◆ Data provided
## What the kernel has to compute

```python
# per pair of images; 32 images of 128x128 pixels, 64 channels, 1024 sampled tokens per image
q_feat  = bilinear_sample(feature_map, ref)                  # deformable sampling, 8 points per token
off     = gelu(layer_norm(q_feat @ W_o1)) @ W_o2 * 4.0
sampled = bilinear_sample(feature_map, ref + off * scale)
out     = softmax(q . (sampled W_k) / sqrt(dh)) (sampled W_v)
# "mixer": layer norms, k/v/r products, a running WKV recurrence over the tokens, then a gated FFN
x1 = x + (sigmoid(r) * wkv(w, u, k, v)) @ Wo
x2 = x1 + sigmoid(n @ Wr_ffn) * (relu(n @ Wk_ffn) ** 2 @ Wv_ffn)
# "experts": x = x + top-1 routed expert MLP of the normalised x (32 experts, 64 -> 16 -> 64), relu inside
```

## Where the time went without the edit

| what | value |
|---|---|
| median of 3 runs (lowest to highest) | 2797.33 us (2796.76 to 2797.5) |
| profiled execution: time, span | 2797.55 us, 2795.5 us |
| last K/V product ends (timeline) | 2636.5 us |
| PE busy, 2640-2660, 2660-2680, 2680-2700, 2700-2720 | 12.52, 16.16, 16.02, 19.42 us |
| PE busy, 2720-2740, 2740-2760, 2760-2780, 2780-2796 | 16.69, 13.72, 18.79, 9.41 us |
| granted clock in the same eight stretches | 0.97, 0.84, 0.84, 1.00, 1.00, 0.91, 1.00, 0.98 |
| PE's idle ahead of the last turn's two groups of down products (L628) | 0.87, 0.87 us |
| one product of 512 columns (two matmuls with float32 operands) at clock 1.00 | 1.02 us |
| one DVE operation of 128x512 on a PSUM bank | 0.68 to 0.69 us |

◆ Task goal
Exact copies of all entries are what's needed here.

◆ Response area
## What the kernel has to compute

```python
# per pair of images; 32 images of 128x128 pixels, 64 channels, 1024 sampled tokens per image
q_feat  = bilinear_sample(feature_map, ref)                  # deformable sampling, 8 points per token
off     = gelu(layer_norm(q_feat @ W_o1)) @ W_o2 * 4.0
sampled = bilinear_sample(feature_map, ref + off * scale)
out     = softmax(q . (sampled W_k) / sqrt(dh)) (sampled W_v)
# "mixer": layer norms, k/v/r products, a running WKV recurrence over the tokens, then a gated FFN
x1 = x + (sigmoid(r) * wkv(w, u, k, v)) @ Wo
x2 = x1 + sigmoid(n @ Wr_ffn) * (relu(n @ Wk_ffn) ** 2 @ Wv_ffn)
# "experts": x = x + top-1 routed expert MLP of the normalised x (32 experts, 64 -> 16 -> 64), relu inside
```

## Where the time went without the edit

| what | value |
|---|---|
| median of 3 runs (lowest to highest) | 2797.33 us (2796.76 to 2797.5) |
| profiled execution: time, span | 2797.55 us, 2795.5 us |
| last K/V product ends (timeline) | 2636.5 us |
| PE busy, 2640-2660, 2660-2680, 2680-2700, 2700-2720 | 12.52, 16.16, 16.02, 19.42 us |
| PE busy, 2720-2740, 2740-2760, 2760-2780, 2780-2796 | 16.69, 13.72, 18.79, 9.41 us |
| granted clock in the same eight stretches | 0.97, 0.84, 0.84, 1.00, 1.00, 0.91, 1.00, 0.98 |
| PE's idle ahead of the last turn's two groups of down products (L628) | 0.87, 0.87 us |
| one product of 512 columns (two matmuls with float32 operands) at clock 1.00 | 1.02 us |
| one DVE operation of 128x512 on a PSUM bank | 0.68 to 0.69 us |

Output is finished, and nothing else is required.